Corporate Publishing

Tell to sell, or How to Chart a Browsing Trail
for Readers to Follow

The biggest demands:

  • How do I handle the technical tools necessary to implement creative ideas that engage and inspire customers and target audience?
  • How do I put innovative and interactive concepts into practice for digital editions, Web communities, and print offerings?
  • How do I chart a browsing trail for readers to follow?

Today, classic target audiences and niche communities intersect and overlap. A corporate publisher must reach out to all these different interest groups by preparing and delivering content across multiple channels. Storytelling has remained corporate publishing's most important instrument, as printed literature and Web sites attest. But Apple’s iPad and similar devices afford users unprecedented possibilities, changing the concept of what makes up a good story. The challenge now is to cater to these perceptions and tell a compelling story that fits this new format.

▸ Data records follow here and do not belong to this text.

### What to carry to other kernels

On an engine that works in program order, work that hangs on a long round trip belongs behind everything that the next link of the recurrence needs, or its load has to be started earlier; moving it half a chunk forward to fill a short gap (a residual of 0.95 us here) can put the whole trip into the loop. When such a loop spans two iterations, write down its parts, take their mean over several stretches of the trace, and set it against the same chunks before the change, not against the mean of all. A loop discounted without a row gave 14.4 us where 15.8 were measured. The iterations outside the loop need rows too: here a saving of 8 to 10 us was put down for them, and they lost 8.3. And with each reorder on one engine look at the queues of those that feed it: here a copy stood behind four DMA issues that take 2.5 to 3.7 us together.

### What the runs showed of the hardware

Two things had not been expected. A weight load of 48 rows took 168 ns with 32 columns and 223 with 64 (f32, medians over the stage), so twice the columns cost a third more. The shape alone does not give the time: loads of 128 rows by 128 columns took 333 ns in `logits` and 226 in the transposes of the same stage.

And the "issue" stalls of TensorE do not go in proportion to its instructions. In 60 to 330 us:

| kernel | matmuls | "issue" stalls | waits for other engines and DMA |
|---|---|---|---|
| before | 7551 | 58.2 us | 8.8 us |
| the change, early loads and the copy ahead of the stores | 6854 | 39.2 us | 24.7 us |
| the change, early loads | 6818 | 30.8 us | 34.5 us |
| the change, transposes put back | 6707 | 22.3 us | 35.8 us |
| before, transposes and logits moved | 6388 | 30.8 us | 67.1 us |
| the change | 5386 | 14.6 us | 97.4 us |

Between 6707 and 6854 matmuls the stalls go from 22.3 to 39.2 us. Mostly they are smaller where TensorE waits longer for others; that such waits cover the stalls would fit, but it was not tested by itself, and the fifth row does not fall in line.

This provides an excellent opportunity for corporate publishers to get the message across quickly and more persistently. Readers begin delving into a topic by first scratching at the surface, and then digging deeper as fancy strikes and time permits. They scroll further, push screenshots aside, and click to explore sidetracks and retrieve background information, an illuminating video clip, or explanatory animation. The scope and depth of this browsing are all but unlimited. Corporate publishers can orchestrate text, artworks, and motion pictures to create a dramatic setting and storyline that captivates readers, prompting them to interact with the topic in greater depth. In this way, storytelling becomes a strategic instrument that sells.